From the first line of the records through the line containing "three slots, and", retype every line exactly and nothing else.

═════ Data provided

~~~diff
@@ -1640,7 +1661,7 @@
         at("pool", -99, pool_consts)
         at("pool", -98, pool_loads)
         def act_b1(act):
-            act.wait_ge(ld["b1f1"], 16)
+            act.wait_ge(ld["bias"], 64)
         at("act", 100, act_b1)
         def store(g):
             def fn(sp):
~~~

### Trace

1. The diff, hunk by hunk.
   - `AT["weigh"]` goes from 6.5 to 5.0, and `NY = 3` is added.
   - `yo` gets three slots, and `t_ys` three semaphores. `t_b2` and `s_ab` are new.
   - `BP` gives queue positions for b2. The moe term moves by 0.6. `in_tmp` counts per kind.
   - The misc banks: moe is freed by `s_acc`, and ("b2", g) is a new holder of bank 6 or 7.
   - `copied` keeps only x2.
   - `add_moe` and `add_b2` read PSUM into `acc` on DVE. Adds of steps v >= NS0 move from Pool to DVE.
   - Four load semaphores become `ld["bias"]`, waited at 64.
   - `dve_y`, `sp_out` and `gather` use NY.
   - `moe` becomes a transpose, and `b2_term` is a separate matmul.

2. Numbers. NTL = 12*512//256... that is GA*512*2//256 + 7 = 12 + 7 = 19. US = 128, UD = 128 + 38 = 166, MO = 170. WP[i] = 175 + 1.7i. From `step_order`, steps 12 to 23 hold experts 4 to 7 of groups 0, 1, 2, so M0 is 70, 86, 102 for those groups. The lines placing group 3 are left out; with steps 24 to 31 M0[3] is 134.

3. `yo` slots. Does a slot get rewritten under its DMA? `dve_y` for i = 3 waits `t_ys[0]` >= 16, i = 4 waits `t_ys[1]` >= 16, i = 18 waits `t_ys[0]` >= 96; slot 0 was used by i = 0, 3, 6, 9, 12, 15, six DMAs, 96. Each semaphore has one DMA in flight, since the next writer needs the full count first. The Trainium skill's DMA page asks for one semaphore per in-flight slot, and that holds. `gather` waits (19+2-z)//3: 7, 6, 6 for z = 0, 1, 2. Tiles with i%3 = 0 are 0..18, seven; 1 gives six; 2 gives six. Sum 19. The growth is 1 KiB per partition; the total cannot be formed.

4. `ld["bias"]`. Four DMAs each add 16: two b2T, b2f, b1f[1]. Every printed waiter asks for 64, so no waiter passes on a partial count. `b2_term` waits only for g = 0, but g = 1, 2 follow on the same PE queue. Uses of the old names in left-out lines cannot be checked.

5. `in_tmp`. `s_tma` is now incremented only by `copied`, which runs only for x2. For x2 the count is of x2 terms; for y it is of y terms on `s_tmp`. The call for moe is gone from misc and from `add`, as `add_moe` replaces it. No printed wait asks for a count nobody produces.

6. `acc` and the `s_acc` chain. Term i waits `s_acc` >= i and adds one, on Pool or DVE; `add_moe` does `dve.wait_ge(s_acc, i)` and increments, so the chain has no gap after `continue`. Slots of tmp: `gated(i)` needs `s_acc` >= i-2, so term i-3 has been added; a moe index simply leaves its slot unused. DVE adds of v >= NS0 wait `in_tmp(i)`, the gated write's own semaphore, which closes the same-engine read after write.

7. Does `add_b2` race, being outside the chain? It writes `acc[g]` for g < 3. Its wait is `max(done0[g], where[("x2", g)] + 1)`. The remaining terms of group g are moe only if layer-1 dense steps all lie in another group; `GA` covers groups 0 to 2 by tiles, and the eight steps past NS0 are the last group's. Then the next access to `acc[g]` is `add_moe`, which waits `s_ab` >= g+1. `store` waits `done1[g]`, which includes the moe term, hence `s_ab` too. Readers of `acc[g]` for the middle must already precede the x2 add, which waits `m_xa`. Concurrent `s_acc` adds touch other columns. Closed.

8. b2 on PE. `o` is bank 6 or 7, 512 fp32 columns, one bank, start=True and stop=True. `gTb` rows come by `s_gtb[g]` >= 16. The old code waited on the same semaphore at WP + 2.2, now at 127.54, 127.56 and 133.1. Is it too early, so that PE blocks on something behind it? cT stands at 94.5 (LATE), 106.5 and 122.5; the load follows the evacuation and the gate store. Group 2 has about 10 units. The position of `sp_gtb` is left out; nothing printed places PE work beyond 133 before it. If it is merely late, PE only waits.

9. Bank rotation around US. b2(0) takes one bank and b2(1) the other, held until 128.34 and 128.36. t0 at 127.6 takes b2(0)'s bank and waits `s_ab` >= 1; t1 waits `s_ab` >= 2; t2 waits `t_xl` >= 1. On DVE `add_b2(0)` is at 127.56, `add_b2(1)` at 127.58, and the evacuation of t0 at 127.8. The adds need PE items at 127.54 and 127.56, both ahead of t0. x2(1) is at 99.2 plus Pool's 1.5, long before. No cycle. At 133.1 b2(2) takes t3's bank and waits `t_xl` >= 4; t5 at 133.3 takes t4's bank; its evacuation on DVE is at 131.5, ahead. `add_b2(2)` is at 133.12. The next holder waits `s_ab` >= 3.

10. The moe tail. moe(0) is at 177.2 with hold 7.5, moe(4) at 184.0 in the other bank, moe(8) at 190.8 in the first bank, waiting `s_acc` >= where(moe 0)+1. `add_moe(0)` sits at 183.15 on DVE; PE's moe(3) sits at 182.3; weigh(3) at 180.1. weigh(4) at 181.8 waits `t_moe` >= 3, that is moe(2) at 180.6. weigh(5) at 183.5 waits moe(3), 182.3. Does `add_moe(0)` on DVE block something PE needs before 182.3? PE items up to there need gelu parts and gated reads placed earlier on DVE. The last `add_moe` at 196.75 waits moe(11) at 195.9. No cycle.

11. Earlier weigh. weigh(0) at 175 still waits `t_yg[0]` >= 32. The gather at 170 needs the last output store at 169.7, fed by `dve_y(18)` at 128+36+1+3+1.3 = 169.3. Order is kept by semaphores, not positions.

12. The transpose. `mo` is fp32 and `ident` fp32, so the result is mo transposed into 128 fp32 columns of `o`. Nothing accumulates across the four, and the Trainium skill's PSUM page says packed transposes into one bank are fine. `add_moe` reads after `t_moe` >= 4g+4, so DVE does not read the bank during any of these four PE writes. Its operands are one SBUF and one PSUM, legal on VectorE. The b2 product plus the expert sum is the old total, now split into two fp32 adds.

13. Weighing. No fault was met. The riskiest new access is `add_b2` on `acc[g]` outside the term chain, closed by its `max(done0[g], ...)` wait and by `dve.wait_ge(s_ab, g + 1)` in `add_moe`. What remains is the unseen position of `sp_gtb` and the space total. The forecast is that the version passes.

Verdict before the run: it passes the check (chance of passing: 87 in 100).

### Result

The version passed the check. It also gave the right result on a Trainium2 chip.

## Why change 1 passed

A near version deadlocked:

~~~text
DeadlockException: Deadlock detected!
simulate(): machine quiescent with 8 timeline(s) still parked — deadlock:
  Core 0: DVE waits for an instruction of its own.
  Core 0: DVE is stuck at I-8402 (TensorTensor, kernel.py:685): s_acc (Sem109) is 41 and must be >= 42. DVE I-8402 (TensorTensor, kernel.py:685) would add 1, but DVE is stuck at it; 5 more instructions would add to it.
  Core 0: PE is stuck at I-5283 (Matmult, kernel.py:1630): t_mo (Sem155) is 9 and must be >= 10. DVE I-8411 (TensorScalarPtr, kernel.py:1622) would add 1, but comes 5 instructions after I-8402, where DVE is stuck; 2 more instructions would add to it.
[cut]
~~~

══════════

• Task result:
~~~diff
@@ -1640,7 +1661,7 @@
         at("pool", -99, pool_consts)
         at("pool", -98, pool_loads)
         def act_b1(act):
-            act.wait_ge(ld["b1f1"], 16)
+            act.wait_ge(ld["bias"], 64)
         at("act", 100, act_b1)
         def store(g):
             def fn(sp):
~~~

### Trace

1. The diff, hunk by hunk.
   - `AT["weigh"]` goes from 6.5 to 5.0, and `NY = 3` is added.
   - `yo` gets three slots, and `t_ys` three semaphores. `t_b2` and `s_ab` are new.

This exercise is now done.